Figure 3. Compressive stresses at +1/2 defects trigger cell extrusion and YAP mechanosensitive response, and can be modulated by cell-cell junction strength.

a, Average isotropic stress around + and -1/2 defect in experiments (n = 1339 (+1/2) defects in 2 independent experiments, n = 2454 (-1/2) defects in 2 independent experiments), and simulations. Color code, positive for tensile state, negative for compression. b, Average isotropic stress around cells to extrude at t = 0 min with negative values (spatially averaged over 65*65 μm²; n = 32 extrusions in 2 independent experiments). t-test for each time point against normal distribution centered at zero. *P < 0.0001. c, Isotropic stress around a +1/2 defect flowing to top left corner of image, and extrusion. d, Nucleus and YAP distribution of cells at a +1/2 defect. Green arrowheads: cells with YAP in cytoplasm. e, Percentage of cells with YAP in nucleus, cytoplasm or uniformly distributed, at either+1/2 defects head, -1/2 defects core or random points. n = 78 (+1/2), n = 77 (-1/2), n = 78 (random) from 17 independent movies in 2 independent experiments. See Methods. Data represented as minimum, first and third quartiles, median, maximum (lines) and mean (circle). ks-test, ***P < 0.001. f, Average isotropic stress around +1/2 defect (α-catKD experiments). n = 1940 defects from 3 independent movies. Similar color code as (a). g, h, Average defect areal density and extrusion rate in WT and α-catKD MDCK. (g) n = 685 frames from 3 independent movies in 2 independent experiments (WT), n = 360 frames from 3 independent movies (α-catKD). Two sample t-test, ***P < 0.001. (h) n = 6 independent movies in 4 independent experiments (WT), n = 6 independent movies in 2 independent experiments (α-catKD). ks-test, **P < 0.01. All data, except (e), represented as mean ± s.e.m. Black lines show representative nematic directors, grey circle denotes defect core. Red lines show local cell orientation. Scale bars, 10 μm.
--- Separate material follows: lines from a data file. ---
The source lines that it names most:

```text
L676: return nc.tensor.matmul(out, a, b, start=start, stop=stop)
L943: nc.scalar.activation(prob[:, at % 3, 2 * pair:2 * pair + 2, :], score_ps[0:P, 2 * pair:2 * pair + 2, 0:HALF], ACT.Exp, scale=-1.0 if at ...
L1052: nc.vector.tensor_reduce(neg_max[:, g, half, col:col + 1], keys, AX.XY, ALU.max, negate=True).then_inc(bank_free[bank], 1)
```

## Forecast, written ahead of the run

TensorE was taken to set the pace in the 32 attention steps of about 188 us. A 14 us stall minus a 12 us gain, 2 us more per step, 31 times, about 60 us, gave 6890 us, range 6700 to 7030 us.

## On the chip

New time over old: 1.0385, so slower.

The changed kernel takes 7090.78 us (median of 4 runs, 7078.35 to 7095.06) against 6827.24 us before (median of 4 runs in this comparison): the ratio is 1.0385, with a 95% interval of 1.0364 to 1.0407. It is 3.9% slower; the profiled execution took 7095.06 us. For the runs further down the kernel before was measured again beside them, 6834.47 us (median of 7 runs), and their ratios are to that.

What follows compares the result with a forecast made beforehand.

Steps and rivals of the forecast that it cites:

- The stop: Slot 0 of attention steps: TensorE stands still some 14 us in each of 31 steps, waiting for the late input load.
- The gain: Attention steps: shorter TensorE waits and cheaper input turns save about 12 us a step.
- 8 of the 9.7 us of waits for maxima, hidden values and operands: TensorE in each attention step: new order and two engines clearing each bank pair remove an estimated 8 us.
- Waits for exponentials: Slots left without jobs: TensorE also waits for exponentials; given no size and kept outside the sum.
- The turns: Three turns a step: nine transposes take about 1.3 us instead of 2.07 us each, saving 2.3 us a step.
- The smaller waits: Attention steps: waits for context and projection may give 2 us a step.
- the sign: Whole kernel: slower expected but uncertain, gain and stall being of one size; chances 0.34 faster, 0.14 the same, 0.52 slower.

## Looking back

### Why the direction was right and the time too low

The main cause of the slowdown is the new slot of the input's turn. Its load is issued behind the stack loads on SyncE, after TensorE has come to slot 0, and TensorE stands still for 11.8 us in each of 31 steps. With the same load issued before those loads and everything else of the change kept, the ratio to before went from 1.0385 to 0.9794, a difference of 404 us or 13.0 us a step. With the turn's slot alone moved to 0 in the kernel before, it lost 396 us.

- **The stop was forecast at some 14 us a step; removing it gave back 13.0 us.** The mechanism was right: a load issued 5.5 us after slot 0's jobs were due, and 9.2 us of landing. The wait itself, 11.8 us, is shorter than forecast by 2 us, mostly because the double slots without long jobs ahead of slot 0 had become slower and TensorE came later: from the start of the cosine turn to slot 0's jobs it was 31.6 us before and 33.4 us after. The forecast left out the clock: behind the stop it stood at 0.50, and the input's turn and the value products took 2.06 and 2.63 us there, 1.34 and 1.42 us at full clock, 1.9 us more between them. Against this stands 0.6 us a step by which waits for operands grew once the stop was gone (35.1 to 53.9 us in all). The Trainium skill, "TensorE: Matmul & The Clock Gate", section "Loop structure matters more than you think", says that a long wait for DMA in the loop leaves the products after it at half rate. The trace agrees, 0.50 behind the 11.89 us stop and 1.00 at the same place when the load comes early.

Figure 4. Topologically induced +1/2 defects can control extrusion hotspots.

a, d, Confluent MDCK monolayer confined on star and circle shape. Scale bar, 100 μm. Red lines show local cell orientation. b, e, Heat map of normalized extrusion number per unit area. c, f, Normalized, average areal density of extrusions, +1/2 defects and -1/2 defects as function of distance from confinement center, r_fc. Each point on the curve is averaged over full 360° for each specific range of r_fc. n = 145 extrusions, n = 6738 (+1/2) defects and n = 5083 (-1/2) defects from 12 independent movies in 2 independent experiments (star). n = 361 extrusions, n = 5389 (+1/2) defects and n = 4858 (-1/2) defects from 8 independent movies in 3 independent experiments (circle). g, Schematic of laser induction of single cell apoptosis. h, Time evolution of average number of +1/2 defects within radius of 80 μm around laser induced cell apoptosis (laser induction at t = 0 min, n = 9 independent apoptotic induction experiments). ks-test for each time point against t = 0 min, p-values for t = 50 – 300 min are respectively P = 0.86, 0.74, 0.81, 0.75, 0.30, and 0.73. Data represented as mean ± s.e.m. i, Schematic of apoptotic cell extrusion induced by nematic defect.